Наступило молчание. Денис видел: от волнения Вадим не может говорить. С удивлением заметил он, что глаза друга повлажнели.
— Помнишь, — сказал Вадим после продолжительной паузы, — как в субботу накануне войны мы устроили потасовку с Козаченко? Неделю назад ушел в армию.
— Да, зря мы тогда затеяли эту драку.
— Силу не знали куда девать.
— Зато теперь-то знаем.
…А вечером Денис ушел к дубу. Теперь, после Москвы, будто общая судьба сроднила его с дубом, потому и считал его своим. И себя Денис видел таким же обгоревшим, как этот великан. Четыре месяца назад дуб был могучим, настоящий исполин, а не дерево. Теперь же, исковерканный бомбежкой, обуглившийся, с расщепленным стволом и засохшими ветвями, он превратился в мертвое дерево. После налета на станцию «юнкерсов» под ним обнаружили трех убитых.
С той поры люди стороной начали обходить умершего исполина. Особенно когда поднимался ветер и расщепленный дуб стонал и скрипел. Страшно было около него, а Денису уютно. Как близкого человека, как друга воспринимал он обуглившийся дуб. Почему-то именно здесь он вспоминал Бояна Стоянова. Сейчас болгарин представлялся сильным, могучим и, как этот дуб при жизни, надежным. И только случай, неожиданный и коварный, погубил обоих. Какие только мысли не приходили в голову около этого дерева! Чулков любил наблюдать за грохотавшими эшелонами, которым давали «зеленую улицу». На фронт! На фронт!

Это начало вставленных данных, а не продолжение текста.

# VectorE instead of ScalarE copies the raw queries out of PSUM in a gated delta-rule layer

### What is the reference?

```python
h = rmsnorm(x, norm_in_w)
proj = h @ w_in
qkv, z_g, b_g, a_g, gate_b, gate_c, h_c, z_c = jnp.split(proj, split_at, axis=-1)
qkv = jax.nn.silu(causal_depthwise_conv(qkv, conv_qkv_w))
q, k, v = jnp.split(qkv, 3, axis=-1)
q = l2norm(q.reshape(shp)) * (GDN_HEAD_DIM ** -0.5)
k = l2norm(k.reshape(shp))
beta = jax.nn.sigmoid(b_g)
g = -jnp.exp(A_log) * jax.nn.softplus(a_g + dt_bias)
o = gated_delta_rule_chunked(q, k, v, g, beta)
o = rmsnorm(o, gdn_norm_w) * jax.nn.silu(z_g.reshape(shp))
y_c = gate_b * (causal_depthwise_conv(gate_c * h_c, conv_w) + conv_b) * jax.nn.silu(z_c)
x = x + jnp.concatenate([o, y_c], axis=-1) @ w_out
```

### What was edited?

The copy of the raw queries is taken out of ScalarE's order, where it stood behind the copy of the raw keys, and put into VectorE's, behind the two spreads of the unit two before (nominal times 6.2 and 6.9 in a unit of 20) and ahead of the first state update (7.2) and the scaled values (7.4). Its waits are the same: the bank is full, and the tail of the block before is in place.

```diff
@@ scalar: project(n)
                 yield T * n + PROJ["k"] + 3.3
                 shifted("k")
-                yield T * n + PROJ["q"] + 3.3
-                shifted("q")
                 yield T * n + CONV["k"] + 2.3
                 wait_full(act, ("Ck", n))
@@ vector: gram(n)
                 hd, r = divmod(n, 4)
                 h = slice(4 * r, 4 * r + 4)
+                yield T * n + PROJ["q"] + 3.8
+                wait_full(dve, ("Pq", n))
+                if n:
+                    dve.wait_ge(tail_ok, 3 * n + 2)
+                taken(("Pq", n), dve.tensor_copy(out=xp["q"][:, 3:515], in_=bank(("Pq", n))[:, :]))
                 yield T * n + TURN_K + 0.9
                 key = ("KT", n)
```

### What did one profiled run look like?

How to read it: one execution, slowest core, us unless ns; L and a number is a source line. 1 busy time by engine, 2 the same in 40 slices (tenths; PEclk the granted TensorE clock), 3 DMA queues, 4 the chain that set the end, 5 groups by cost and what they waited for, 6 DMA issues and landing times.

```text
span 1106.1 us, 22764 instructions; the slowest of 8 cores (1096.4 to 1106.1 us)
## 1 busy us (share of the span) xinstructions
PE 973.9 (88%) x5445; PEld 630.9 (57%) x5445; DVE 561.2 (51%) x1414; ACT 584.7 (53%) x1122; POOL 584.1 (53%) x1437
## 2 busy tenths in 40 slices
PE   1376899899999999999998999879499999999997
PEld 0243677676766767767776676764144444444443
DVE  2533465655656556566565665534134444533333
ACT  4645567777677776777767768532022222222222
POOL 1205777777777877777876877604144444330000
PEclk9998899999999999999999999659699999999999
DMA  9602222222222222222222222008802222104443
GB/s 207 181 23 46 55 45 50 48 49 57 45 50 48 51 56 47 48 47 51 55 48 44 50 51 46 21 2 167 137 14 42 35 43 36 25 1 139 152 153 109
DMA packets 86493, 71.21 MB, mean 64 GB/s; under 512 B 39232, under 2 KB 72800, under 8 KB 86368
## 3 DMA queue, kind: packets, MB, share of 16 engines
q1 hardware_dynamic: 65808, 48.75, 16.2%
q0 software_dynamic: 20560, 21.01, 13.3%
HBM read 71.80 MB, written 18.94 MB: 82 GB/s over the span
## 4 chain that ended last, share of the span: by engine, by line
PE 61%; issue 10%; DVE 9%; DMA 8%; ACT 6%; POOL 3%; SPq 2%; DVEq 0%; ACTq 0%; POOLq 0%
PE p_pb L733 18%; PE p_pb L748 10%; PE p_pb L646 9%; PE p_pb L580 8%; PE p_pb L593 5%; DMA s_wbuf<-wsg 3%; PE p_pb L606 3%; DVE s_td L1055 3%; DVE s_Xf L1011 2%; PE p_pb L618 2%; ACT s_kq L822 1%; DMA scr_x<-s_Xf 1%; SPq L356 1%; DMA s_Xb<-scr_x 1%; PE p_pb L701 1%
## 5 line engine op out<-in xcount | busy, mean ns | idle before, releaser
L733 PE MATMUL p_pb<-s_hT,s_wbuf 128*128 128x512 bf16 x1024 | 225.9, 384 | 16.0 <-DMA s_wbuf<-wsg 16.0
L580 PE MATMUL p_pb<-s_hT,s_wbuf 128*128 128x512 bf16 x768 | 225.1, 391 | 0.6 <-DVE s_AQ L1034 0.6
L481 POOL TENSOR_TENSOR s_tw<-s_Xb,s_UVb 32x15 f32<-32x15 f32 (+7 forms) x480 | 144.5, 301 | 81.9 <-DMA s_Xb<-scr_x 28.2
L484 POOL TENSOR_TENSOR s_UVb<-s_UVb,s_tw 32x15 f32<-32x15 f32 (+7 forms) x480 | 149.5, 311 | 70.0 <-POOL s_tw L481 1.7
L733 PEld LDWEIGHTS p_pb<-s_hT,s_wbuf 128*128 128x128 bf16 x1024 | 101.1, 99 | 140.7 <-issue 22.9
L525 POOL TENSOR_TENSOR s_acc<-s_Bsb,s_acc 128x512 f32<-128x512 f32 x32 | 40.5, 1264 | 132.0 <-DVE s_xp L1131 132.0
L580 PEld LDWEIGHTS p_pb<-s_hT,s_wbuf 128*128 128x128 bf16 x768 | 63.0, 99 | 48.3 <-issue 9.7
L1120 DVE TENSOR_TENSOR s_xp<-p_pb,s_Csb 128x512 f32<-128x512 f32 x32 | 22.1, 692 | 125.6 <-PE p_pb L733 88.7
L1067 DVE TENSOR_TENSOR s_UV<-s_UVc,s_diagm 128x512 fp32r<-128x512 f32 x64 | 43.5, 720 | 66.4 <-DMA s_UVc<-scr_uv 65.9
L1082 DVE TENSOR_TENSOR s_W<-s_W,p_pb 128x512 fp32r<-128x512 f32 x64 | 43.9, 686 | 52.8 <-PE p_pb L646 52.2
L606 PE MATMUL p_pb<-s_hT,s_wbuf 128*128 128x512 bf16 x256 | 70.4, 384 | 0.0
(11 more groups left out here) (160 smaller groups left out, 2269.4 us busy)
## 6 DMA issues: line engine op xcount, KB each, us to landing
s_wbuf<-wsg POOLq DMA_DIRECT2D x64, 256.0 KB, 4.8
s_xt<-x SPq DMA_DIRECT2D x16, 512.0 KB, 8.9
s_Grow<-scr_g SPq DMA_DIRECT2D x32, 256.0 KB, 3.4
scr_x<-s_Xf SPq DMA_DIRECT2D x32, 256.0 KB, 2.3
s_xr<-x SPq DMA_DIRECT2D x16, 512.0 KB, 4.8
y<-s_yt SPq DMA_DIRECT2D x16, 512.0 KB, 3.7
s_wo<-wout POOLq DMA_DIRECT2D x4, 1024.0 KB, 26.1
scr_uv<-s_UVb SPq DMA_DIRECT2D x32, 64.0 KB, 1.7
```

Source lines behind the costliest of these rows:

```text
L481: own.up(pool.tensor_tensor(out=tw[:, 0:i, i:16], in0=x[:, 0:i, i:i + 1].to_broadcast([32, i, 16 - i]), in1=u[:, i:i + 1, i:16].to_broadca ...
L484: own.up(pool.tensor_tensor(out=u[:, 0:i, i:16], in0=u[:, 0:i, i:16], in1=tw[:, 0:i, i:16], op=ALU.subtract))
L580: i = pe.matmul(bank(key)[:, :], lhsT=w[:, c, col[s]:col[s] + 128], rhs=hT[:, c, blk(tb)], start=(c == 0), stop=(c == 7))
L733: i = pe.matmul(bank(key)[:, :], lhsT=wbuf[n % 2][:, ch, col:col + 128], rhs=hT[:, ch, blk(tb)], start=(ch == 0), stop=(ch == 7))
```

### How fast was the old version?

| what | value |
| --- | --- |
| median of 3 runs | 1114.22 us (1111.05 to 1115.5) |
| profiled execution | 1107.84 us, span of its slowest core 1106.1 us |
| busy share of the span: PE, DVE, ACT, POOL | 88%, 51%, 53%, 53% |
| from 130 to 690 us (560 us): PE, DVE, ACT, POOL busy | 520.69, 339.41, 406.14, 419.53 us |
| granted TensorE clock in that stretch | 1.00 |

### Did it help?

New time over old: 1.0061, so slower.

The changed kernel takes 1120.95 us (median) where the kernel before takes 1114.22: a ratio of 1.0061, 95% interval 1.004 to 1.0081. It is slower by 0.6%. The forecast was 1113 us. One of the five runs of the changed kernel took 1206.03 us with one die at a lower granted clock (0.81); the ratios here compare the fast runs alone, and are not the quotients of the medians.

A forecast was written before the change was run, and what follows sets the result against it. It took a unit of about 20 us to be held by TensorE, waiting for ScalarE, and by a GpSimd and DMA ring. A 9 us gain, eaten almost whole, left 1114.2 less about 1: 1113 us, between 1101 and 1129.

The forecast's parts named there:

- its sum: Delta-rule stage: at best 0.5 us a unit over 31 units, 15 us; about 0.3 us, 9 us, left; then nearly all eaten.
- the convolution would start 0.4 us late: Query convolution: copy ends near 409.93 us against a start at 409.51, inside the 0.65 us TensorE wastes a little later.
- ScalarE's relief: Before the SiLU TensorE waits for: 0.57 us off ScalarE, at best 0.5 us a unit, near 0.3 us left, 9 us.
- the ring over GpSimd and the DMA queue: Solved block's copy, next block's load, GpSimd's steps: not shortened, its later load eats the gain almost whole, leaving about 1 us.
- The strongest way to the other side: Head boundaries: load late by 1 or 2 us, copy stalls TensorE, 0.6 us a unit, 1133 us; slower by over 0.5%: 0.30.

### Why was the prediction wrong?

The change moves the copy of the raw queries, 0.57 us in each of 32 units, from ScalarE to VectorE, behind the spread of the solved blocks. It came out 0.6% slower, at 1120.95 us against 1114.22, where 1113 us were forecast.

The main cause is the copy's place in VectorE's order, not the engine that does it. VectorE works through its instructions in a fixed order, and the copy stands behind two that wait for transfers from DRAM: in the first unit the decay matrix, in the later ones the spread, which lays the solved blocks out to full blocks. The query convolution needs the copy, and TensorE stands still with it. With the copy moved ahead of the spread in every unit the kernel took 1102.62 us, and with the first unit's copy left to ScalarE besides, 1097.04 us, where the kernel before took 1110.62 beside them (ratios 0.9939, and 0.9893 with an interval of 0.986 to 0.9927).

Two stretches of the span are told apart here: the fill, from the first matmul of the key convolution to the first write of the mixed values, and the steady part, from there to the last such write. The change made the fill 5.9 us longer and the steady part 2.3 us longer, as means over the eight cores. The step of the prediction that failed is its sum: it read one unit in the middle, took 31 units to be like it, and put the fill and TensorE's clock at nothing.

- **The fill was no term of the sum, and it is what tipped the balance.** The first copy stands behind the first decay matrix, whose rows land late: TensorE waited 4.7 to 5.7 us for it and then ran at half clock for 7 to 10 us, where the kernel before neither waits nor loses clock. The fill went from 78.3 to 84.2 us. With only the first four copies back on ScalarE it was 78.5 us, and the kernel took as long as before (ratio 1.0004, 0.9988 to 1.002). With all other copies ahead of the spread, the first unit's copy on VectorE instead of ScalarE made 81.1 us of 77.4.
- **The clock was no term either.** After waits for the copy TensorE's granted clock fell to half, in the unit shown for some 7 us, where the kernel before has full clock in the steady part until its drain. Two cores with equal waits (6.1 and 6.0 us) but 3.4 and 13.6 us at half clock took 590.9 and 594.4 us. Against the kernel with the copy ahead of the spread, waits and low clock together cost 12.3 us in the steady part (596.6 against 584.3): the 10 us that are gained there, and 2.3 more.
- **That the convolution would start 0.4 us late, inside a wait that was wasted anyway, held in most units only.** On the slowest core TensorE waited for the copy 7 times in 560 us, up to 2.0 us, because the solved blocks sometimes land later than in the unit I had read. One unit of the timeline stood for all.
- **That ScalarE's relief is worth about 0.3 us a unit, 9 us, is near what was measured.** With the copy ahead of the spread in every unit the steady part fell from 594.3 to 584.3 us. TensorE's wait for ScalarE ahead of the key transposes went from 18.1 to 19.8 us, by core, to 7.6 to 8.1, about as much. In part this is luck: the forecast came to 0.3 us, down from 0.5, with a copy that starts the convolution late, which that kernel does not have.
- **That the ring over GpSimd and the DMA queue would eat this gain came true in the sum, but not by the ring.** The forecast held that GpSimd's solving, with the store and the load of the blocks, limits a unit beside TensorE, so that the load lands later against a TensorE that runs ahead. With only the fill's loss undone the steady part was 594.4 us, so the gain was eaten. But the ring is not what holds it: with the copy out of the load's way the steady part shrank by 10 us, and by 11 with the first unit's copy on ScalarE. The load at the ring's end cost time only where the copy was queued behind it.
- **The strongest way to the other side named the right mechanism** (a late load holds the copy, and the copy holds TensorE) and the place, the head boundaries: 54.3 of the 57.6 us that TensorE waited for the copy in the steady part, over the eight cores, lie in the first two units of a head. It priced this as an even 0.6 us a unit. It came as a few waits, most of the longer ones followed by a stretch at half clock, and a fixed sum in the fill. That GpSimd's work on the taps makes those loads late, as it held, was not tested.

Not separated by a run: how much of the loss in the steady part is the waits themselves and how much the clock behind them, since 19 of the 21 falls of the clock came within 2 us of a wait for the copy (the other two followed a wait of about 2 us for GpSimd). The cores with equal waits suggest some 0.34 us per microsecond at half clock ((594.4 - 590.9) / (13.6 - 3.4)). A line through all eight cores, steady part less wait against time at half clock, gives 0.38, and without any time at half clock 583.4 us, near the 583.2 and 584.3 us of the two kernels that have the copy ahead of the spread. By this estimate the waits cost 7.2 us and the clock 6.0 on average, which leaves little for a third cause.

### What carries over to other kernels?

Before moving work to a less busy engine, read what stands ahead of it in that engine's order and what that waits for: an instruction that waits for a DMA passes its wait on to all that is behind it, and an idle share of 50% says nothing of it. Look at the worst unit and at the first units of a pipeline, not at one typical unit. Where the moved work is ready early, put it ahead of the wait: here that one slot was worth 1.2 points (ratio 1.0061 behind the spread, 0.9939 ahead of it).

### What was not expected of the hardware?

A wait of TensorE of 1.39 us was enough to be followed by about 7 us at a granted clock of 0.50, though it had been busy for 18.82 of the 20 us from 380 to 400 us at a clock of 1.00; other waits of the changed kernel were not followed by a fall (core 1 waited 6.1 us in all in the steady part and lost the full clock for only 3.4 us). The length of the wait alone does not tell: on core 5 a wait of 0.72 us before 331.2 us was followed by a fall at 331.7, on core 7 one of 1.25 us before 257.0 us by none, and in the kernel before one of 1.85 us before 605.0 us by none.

Когда-нибудь и он устремится к фронту в одном из таких вот эшелонов. Пусть еще не вышли годы, но, черт возьми, сколько случаев, когда и помоложе люди действовали как герои!
Лишь мысли о матери не давали Денису покоя. Как же она одна останется? Отца освободили от воинской повинности из-за болезни, а он все-таки настоял на своем и ушел, воюет теперь.
Но что же делать Денису? В стороне остаться от войны? Маму оберегать? А разве у тех, кто на фронте, нет матерей?